Soyons donc charitables pour nos pères, ne nous moquons pas trop d'eux; car s'ils revenaient en ce monde, ils pourraient bien, à leur tour, nous rendre au centuple nos plaisanteries, en voyant les sots lazzis qui font la fortune des théâtres depuis quelques années; en entendant le jargon de mauvais goût, les scènes obscènes et sans esprit, les gestes déplacés, inconvenants, qu'on applaudit à outrance. Avec quelle stupéfaction eux, qui avaient l'habitude de n'admettre les acteurs à l'honneur de leur parler qu'avec une politesse rigide, avec quelle stupéfaction ne verraient-ils pas le sans-gêne, le sans-façon, la manière d'être des artistes du dix-neuvième siècle vis-à-vis leur public?

Non, non, ne rions pas trop. Le théâtre des siècles de Louis XIV et de Louis XV, s'il avait ses défauts, avait aussi de grandes qualités. On y sifflait les mauvaises pièces, on y applaudissait les bonnes. Aujourd'hui on rit trop souvent de sottises indécentes et platement ridicules. Si on mettait en parallèle les qualités de l'ancienne scène française et ses défectuosités avec les vertus et les vices de la nôtre, il est fort probable que cette dernière n'aurait pas l'avantage aux yeux de la morale, de l'esprit et du bon goût.

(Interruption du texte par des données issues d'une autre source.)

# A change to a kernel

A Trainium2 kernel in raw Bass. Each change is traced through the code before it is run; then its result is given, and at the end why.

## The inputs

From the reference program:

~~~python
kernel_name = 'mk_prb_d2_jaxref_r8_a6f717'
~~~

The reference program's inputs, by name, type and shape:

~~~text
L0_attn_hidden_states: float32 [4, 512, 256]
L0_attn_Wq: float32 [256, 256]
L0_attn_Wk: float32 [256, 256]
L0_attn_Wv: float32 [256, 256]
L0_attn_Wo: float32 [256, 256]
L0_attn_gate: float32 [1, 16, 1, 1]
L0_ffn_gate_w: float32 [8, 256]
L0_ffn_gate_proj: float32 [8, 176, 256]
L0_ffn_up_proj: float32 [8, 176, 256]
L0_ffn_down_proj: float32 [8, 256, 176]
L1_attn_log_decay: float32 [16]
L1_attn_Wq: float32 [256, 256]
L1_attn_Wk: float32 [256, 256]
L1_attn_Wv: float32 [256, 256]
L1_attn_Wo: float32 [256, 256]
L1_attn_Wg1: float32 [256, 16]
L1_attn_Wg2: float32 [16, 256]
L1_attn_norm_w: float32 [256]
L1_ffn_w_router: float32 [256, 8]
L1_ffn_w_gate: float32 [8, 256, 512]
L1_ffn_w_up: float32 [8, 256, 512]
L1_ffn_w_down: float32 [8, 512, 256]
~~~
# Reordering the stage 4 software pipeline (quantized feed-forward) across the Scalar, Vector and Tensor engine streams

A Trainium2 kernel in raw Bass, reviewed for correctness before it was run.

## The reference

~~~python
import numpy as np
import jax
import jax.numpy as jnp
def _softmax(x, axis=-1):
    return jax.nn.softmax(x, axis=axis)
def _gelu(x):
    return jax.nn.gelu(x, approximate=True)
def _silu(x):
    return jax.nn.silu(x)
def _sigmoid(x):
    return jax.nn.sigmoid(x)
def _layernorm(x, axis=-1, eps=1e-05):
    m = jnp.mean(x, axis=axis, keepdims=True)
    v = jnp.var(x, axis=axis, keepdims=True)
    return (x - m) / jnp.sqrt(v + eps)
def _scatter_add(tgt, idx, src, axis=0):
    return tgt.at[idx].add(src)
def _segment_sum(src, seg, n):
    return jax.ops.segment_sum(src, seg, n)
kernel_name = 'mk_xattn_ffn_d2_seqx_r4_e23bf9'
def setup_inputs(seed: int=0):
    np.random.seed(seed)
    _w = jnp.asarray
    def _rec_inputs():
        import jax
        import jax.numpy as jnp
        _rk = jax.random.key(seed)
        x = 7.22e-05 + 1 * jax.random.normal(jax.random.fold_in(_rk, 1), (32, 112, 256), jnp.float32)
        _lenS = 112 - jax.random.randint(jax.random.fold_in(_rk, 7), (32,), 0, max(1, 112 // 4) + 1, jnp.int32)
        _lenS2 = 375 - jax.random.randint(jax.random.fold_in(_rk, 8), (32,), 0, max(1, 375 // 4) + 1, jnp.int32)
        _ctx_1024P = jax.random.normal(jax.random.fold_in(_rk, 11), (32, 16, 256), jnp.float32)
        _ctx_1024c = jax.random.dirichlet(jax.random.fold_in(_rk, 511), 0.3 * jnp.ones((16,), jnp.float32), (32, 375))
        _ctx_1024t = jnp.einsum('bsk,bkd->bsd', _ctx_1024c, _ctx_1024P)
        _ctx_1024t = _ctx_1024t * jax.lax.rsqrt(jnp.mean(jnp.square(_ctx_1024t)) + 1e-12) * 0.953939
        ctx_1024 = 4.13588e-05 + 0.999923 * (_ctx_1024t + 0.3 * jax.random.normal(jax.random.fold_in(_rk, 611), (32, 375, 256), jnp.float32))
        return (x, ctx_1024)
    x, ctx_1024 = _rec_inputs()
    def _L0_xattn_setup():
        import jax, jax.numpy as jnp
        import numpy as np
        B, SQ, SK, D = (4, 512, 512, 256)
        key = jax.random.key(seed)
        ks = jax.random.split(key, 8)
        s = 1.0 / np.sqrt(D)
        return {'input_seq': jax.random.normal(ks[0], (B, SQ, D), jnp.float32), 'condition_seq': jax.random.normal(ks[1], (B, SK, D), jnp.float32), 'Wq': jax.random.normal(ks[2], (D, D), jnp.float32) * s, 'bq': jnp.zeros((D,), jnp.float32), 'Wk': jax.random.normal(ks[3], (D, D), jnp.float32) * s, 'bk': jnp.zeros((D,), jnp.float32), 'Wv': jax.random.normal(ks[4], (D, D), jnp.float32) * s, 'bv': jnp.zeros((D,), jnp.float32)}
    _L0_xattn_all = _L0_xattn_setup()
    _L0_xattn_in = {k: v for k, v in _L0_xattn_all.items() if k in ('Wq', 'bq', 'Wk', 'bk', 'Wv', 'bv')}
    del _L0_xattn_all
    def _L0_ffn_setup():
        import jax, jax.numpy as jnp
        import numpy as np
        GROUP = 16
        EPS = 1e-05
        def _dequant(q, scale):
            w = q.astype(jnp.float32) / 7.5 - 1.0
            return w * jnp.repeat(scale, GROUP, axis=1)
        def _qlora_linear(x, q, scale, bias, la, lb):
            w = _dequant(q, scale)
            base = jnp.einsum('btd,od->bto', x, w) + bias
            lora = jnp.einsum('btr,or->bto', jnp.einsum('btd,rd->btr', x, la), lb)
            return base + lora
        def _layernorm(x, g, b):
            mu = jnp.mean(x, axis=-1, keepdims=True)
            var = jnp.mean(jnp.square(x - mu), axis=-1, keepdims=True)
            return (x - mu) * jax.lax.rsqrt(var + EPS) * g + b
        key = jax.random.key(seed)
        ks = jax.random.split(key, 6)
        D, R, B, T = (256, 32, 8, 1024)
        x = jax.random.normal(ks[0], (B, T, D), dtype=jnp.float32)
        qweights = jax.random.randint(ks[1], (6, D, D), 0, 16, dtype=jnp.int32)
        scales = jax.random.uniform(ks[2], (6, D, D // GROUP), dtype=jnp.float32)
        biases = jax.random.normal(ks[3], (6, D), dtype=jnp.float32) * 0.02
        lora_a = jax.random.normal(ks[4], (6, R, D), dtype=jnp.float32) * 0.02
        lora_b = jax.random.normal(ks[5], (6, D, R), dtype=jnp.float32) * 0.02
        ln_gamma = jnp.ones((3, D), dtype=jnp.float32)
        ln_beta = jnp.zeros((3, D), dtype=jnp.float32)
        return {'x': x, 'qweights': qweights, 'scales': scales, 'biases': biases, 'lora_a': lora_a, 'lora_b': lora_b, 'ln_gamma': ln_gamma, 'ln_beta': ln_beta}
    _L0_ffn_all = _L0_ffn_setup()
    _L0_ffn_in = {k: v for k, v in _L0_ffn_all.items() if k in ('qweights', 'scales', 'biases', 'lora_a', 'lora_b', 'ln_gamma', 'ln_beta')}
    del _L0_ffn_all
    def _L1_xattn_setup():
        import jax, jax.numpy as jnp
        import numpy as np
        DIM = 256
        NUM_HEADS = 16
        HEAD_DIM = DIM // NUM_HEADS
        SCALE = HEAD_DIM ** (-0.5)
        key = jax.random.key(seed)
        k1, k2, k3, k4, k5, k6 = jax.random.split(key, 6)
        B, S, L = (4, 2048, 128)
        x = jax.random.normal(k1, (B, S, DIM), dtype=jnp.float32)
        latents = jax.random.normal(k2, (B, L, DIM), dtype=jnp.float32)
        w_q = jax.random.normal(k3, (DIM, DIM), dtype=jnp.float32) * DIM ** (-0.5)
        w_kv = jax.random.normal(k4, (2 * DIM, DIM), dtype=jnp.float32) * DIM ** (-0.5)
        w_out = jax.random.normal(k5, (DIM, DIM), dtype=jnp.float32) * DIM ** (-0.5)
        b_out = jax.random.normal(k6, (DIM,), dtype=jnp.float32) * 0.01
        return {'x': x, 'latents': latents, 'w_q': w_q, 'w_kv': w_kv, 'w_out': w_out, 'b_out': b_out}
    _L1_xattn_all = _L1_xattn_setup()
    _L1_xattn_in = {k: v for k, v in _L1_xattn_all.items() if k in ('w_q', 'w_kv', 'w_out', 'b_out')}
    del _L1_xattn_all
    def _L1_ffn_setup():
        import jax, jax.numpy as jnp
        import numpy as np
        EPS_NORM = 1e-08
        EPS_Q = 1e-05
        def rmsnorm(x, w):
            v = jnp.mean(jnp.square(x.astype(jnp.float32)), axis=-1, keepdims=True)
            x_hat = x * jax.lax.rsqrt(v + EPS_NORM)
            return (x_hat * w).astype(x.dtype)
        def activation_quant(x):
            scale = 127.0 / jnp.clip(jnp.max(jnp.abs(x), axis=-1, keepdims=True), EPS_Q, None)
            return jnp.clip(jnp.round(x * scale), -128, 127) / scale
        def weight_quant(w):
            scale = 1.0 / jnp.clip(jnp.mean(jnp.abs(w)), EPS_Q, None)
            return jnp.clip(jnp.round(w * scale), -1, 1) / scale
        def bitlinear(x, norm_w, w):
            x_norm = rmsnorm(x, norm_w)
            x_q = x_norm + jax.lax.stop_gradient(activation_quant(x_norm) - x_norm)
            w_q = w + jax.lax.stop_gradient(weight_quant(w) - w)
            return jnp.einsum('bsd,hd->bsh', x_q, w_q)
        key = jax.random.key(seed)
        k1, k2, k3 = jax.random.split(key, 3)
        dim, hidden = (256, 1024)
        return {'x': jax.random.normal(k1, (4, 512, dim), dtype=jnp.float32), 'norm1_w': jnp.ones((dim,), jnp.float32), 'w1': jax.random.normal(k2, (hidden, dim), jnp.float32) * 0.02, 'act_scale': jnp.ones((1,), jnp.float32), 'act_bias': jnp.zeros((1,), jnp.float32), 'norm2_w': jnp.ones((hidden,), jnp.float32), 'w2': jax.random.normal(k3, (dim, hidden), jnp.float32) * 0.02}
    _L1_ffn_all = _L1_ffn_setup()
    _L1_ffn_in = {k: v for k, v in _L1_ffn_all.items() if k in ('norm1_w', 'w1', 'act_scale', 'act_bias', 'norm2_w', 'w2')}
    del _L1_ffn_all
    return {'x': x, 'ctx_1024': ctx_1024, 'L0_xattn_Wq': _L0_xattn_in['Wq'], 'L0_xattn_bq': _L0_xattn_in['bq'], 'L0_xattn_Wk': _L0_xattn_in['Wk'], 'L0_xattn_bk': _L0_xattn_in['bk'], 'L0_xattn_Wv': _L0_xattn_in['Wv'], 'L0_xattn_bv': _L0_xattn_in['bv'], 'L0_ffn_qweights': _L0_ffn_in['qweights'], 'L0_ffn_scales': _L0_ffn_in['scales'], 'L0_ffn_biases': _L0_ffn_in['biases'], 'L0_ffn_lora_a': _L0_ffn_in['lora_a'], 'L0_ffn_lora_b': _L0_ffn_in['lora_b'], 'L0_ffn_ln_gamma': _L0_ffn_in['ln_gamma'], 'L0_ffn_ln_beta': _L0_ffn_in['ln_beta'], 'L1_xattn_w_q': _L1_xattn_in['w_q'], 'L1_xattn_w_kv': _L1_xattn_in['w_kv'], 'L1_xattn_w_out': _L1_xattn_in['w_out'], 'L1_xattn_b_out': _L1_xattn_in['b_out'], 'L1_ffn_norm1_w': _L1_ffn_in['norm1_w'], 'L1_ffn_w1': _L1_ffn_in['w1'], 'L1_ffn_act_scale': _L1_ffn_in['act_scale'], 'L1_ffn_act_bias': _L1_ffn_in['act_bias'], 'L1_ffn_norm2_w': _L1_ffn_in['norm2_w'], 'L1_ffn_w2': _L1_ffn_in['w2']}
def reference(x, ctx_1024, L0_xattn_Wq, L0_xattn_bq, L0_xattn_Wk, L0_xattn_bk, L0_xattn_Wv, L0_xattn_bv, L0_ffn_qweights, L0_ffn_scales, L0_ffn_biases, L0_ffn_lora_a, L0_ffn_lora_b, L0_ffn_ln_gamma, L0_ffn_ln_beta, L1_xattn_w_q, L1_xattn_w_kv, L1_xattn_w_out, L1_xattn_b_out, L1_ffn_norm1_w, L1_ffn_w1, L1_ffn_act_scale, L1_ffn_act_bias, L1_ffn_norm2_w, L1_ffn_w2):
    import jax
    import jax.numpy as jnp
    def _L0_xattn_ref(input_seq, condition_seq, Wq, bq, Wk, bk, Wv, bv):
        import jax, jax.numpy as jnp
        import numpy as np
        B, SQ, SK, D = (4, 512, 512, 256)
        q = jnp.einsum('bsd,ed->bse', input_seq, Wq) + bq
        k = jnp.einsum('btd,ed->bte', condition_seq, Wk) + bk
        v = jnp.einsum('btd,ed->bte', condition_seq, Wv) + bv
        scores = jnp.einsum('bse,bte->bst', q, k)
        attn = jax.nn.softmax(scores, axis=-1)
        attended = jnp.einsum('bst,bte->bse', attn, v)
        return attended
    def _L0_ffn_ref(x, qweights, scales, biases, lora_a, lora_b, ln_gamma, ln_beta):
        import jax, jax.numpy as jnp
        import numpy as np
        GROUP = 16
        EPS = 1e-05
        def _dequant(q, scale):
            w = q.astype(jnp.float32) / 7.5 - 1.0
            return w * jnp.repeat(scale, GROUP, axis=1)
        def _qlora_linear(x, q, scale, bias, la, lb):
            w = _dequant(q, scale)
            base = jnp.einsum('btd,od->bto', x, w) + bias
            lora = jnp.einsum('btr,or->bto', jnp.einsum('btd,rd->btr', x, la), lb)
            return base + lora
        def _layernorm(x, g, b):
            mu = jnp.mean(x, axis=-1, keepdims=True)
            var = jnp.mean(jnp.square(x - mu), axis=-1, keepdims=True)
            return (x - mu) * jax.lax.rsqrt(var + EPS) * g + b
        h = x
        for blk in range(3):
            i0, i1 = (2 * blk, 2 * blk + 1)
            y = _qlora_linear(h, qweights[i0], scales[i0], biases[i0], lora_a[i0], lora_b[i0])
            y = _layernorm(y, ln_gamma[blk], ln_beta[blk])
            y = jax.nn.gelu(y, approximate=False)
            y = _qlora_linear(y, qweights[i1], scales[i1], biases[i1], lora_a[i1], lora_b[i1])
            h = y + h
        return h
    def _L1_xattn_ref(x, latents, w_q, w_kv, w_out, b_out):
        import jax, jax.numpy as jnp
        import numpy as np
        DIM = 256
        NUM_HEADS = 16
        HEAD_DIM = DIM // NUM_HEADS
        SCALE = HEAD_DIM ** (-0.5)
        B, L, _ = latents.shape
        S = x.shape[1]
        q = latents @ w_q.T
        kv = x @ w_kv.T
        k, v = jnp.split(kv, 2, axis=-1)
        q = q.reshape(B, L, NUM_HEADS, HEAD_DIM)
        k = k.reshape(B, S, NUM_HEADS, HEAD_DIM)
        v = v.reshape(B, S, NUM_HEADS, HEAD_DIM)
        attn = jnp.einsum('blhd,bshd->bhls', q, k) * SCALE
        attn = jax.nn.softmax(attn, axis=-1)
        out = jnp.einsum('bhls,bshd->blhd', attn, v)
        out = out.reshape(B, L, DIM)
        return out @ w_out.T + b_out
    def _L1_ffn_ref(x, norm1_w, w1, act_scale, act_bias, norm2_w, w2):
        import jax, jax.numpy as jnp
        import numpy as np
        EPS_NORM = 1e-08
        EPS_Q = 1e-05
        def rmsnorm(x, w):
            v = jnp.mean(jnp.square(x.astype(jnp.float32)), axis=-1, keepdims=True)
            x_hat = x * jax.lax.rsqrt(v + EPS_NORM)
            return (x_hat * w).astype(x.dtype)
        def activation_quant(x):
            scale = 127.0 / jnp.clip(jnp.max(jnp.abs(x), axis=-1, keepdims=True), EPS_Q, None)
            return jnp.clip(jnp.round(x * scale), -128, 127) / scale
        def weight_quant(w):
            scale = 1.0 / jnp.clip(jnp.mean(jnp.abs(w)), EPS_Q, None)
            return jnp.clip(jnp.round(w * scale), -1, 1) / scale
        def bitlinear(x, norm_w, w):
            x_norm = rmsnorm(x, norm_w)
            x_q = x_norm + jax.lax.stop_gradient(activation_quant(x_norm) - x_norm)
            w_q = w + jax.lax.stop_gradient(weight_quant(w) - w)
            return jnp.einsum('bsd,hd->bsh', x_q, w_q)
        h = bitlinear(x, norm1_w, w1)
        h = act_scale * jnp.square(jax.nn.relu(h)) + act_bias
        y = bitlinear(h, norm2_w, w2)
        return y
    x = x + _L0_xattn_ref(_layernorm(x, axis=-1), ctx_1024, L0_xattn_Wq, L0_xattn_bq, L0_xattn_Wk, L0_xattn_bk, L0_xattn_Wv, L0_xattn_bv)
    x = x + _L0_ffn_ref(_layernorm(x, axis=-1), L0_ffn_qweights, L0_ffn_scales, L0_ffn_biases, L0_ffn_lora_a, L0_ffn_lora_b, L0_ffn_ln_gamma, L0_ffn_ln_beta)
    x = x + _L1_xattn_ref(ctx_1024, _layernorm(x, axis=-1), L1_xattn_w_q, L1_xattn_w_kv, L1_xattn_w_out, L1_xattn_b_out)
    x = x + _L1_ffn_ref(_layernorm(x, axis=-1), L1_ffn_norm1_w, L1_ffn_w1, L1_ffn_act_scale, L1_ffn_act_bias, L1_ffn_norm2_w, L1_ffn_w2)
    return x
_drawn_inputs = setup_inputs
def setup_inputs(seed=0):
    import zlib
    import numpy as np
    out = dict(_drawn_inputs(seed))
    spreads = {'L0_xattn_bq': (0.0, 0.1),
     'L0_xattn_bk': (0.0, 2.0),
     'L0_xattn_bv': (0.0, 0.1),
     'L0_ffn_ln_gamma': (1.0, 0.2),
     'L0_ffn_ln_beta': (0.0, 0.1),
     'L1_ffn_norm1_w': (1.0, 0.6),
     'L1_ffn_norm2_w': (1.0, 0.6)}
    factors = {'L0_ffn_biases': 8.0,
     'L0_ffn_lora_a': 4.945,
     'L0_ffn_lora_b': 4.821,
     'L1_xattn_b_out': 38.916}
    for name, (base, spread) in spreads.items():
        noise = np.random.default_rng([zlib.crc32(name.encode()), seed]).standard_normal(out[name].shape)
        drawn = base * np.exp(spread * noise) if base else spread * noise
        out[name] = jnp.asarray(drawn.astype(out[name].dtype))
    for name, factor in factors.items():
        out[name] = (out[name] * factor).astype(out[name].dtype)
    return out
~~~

Après la révolution du costume théâtral, il restait encore à opérer un changement plus important peut-être, celui de la liberté de la scène, si longtemps désirée, demandée, réclamée par les auteurs et les acteurs. On ne put l'obtenir qu'en 1760; jusqu'à cette année, la partie du théâtre qui forme la scène sur laquelle agissent les acteurs, était encombrée par les bancs où de grands personnages, les élégants, les lions de l'époque venaient prendre place, nuisant au jeu des machines et des artistes, détruisant toute illusion, et mêlant souvent leurs réflexions aux paroles de la pièce. Qu'on se figure les conversations des avant-scènes d'aujourd'hui ayant lieu sur le théâtre même, à côté ou derrière les acteurs, tandis que ces derniers disent leur rôle, et on aura une idée de l'espèce de cacophonie qui devait régner sur la scène. Ces places, très-recherchées dans le grand monde d'alors, se payaient fort cher, et c'était un revenu important pour la troupe; cependant la Comédie-Française renonça volontiers au produit considérable qui en résultait pour elle afin de détruire cet abus.